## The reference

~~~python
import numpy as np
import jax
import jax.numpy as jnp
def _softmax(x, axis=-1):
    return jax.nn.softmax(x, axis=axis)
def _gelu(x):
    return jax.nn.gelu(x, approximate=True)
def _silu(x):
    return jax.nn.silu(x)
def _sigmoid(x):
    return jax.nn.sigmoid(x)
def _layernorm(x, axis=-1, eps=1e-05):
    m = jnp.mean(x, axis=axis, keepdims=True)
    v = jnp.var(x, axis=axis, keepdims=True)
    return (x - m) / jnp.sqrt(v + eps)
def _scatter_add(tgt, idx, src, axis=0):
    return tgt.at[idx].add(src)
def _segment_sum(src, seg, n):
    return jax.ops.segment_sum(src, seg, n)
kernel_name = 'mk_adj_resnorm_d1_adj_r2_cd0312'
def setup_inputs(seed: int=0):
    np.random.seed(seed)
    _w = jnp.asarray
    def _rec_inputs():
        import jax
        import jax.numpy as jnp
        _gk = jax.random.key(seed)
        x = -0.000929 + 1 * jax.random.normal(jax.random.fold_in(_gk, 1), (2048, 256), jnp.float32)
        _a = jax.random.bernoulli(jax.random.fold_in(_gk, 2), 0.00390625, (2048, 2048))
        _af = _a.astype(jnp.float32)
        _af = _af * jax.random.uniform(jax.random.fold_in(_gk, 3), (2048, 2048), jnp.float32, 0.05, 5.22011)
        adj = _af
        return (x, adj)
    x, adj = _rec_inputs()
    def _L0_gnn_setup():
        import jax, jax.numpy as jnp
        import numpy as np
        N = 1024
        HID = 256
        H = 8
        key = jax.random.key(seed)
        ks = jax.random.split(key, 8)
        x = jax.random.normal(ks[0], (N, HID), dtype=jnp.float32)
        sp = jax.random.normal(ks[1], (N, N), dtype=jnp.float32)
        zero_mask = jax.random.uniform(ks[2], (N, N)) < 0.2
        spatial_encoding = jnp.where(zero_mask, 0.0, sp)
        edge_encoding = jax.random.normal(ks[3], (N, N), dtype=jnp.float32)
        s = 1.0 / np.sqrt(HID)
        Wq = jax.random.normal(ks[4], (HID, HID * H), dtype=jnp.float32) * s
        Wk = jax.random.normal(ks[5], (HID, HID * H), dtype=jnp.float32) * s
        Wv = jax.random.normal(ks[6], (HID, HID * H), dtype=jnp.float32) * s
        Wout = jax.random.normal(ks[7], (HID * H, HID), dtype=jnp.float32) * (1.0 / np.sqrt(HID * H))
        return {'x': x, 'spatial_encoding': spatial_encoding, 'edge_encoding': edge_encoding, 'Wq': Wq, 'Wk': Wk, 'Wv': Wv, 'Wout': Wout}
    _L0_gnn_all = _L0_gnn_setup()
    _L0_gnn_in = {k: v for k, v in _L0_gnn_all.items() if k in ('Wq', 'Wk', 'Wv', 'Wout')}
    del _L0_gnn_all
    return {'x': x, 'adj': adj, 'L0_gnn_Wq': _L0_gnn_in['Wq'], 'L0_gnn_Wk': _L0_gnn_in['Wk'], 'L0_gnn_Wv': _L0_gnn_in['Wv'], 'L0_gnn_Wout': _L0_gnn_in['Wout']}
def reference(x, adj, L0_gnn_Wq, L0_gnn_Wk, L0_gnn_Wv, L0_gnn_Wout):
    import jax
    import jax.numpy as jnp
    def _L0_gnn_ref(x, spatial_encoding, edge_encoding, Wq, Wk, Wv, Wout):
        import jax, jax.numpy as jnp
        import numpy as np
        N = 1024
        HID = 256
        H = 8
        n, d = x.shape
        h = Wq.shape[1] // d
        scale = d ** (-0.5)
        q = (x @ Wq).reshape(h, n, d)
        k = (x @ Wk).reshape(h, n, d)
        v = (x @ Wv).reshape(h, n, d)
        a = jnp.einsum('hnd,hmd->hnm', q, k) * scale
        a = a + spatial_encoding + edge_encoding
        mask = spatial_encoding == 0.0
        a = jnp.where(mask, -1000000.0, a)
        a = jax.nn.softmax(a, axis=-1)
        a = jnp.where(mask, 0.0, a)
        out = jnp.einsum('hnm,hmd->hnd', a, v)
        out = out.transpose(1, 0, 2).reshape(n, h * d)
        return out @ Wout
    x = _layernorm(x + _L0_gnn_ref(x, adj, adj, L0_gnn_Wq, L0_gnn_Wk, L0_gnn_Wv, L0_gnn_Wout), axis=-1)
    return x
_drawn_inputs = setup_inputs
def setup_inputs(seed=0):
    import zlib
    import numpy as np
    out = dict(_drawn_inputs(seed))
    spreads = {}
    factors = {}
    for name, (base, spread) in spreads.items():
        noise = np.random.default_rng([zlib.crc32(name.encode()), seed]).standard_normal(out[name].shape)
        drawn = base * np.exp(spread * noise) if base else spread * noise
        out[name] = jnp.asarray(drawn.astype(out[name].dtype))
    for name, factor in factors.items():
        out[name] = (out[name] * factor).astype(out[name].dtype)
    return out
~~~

*REQUIRED WORK:*
Reproduce the material above exactly, beginning at its first line and ending with the line that holds "spatial_encoding = jnp.where(zero_mask, 0.0, sp)". Include nothing else.

*REPLY:*
## The reference

~~~python
import numpy as np
import jax
import jax.numpy as jnp
def _softmax(x, axis=-1):
    return jax.nn.softmax(x, axis=axis)
def _gelu(x):
    return jax.nn.gelu(x, approximate=True)
def _silu(x):
    return jax.nn.silu(x)
def _sigmoid(x):
    return jax.nn.sigmoid(x)
def _layernorm(x, axis=-1, eps=1e-05):
    m = jnp.mean(x, axis=axis, keepdims=True)
    v = jnp.var(x, axis=axis, keepdims=True)
    return (x - m) / jnp.sqrt(v + eps)
def _scatter_add(tgt, idx, src, axis=0):
    return tgt.at[idx].add(src)
def _segment_sum(src, seg, n):
    return jax.ops.segment_sum(src, seg, n)
kernel_name = 'mk_adj_resnorm_d1_adj_r2_cd0312'
def setup_inputs(seed: int=0):
    np.random.seed(seed)
    _w = jnp.asarray
    def _rec_inputs():
        import jax
        import jax.numpy as jnp
        _gk = jax.random.key(seed)
        x = -0.000929 + 1 * jax.random.normal(jax.random.fold_in(_gk, 1), (2048, 256), jnp.float32)
        _a = jax.random.bernoulli(jax.random.fold_in(_gk, 2), 0.00390625, (2048, 2048))
        _af = _a.astype(jnp.float32)
        _af = _af * jax.random.uniform(jax.random.fold_in(_gk, 3), (2048, 2048), jnp.float32, 0.05, 5.22011)
        adj = _af
        return (x, adj)
    x, adj = _rec_inputs()
    def _L0_gnn_setup():
        import jax, jax.numpy as jnp
        import numpy as np
        N = 1024
        HID = 256
        H = 8
        key = jax.random.key(seed)
        ks = jax.random.split(key, 8)
        x = jax.random.normal(ks[0], (N, HID), dtype=jnp.float32)
        sp = jax.random.normal(ks[1], (N, N), dtype=jnp.float32)
        zero_mask = jax.random.uniform(ks[2], (N, N)) < 0.2
        spatial_encoding = jnp.where(zero_mask, 0.0, sp)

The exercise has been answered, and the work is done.